Dans Crimes Organisés en Afrique centrale, Honoré s’attaque et dénonce avec véhémence, ce qui est à saluer en plus, l’impérialisme américain et Belge mais il dispense la France de ses critiques. Pour tout lecteur intéressé, une question revient aux lèvres. La France serait-elle moins impérialiste que les deux autres susmentionnés à savoir la Belgique et les USA que l’écriture d’Honoré jette en pâture ? On aurait bien souhaité être informé du pourquoi de ce silence sur la France qui comporterait des points d’ombre. La France serait-elle le soutien ou l’allié protégé d’Honoré Ngbanda alors que cette même France camouffle son soutien et protège le régime pro-Kagamé en place au Congo.

Si le feu Marechal était encore vivant, il aurait dit à Ngbanda quelque temps avant sa mort ce qui suit « cette nuit avant que le coq chante tu m’auras renié trois fois ». On reproche à Honoré le fait d’avoir traité Mobutu de dictateur dans son ouvrage Ainsi sonne le glas. La loyauté, dit-on et quel que soit le moment ou la situation dans laquelle on se trouverait, est une qualité en politique. Que Mobutu ait été « dictateur » ou pas, il y a des gens dans son entourage direct qui devraient courageusement assumer le passif au lieu de tomber dans les lieux communs.
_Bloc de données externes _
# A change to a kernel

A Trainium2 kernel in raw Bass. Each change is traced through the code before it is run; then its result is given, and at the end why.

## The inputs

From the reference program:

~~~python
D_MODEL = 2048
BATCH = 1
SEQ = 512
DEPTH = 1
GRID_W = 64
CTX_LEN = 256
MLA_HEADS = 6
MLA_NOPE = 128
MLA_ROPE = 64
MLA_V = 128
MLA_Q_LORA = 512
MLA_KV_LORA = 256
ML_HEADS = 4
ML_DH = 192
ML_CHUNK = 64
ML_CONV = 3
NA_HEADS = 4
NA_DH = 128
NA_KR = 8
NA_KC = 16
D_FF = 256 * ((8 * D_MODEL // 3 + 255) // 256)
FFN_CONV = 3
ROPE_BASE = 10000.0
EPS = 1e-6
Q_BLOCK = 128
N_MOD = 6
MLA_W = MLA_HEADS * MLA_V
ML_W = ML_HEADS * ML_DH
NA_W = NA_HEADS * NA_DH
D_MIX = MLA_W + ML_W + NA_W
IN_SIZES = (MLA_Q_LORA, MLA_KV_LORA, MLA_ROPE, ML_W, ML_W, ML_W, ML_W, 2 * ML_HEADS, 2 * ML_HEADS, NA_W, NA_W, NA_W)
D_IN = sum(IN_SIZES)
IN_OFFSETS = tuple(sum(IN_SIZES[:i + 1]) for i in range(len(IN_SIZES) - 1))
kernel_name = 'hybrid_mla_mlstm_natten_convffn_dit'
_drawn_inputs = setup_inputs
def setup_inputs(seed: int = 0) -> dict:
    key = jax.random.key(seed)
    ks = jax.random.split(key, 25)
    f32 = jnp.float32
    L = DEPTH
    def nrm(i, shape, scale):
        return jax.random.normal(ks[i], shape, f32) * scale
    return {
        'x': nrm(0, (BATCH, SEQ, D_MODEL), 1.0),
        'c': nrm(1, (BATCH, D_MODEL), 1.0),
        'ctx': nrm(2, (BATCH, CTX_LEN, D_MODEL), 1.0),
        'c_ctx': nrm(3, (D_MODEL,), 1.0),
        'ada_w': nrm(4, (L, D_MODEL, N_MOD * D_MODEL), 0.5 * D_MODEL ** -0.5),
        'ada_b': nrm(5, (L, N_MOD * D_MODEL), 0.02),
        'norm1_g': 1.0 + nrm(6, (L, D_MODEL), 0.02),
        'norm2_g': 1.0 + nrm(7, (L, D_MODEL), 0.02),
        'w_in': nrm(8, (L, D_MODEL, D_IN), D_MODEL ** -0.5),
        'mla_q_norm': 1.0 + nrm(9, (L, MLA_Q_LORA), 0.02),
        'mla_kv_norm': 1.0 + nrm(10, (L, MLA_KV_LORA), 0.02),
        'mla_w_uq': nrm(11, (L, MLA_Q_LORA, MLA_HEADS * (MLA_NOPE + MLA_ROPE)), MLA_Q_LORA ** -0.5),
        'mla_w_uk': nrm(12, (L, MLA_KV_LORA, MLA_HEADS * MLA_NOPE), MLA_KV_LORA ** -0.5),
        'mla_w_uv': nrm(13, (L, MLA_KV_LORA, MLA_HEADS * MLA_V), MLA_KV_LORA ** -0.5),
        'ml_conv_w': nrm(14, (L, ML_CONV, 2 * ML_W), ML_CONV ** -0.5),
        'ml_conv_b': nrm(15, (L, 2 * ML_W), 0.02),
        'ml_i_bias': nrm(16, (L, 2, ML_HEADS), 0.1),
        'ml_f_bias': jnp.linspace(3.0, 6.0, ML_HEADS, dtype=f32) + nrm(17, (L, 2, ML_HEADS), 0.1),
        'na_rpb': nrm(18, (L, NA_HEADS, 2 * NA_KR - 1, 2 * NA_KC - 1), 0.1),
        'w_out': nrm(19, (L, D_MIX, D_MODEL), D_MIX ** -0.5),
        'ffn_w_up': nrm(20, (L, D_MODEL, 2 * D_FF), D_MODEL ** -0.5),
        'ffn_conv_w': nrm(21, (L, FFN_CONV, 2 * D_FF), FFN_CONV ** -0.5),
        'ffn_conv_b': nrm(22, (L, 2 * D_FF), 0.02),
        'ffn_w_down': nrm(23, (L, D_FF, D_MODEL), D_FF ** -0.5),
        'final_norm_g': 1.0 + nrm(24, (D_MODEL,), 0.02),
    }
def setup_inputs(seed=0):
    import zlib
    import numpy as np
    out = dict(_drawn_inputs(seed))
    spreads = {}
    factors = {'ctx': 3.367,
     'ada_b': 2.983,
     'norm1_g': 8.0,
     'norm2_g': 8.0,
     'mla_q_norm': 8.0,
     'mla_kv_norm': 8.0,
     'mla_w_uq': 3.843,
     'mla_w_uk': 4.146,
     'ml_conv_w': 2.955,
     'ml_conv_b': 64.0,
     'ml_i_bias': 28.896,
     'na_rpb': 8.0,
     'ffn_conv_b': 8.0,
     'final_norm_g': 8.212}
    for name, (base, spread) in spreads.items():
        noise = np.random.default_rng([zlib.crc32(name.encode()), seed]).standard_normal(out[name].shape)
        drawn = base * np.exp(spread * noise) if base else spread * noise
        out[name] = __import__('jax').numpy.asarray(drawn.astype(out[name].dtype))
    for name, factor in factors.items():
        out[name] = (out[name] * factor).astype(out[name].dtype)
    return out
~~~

S’en prendre au régime en place à Kinshasa piloté par le nommé Joseph Kabila équivaut à combattre les autres mobutistes reconvertis au « kabilisme » piliers du nouveau régime. Honoré Ngbanda dénonce ce groupe de mobutistes qu’il n’a jamais su dominé à l’époque de son pouvoir à côté du Maréchal dans son livre Ainsi sonne le glas. Mais ce camp adverse gouverne le pays avec ce jeune homme. Serait-il prêt à affronter le reste du groupe de Binza et leurs protégés. Ce qui risque d’apparaître comme un simple slogan lancé par Ngbanda constitue une menace contre les intérêts et autres privilèges de ces puissants qui légitiment par leur collaboration un régime honni. Honoré Ngbanda s’attaque au nommé « Joseph Kabila » mais n’élève aucune voix audible contre ces « mobutistes » piliers du régime dont les appétits ne se laisseront pas apprivoisés. Il n’y a pas de lisibilité dans le combat d’Honoré sauf que l’homme nourrit le peuple avec espoir de le pousser au soulèvement. C’est faire de Tshisekedi sans Tshisekedi en se présentant à sa place. On se demande quand le leadership congolais comprendra que le peuple a besoin d’être conduit, dirigé et nom qu’il soit le dirigeant.

Votre mot de la fin…
 
Il est urgent que l’enseignement au Congo cesse uniquement de pourvoir à la transmission du savoir et des connaissances. Outre cette nécessité, il est impérieux qu’il pallie à la formation des citoyens congolais ayant comme amour et passion le Congo de leurs ancêtres et prêts à se sacrifier pour sa cause. Les congolais doivent être imprégnés dès leur jeunesse de ce qu’il convient aujourd’hui d’appeler « l’esprit mayi-mayi » qui a sauvé de juste le Congo de son atomisation programmée.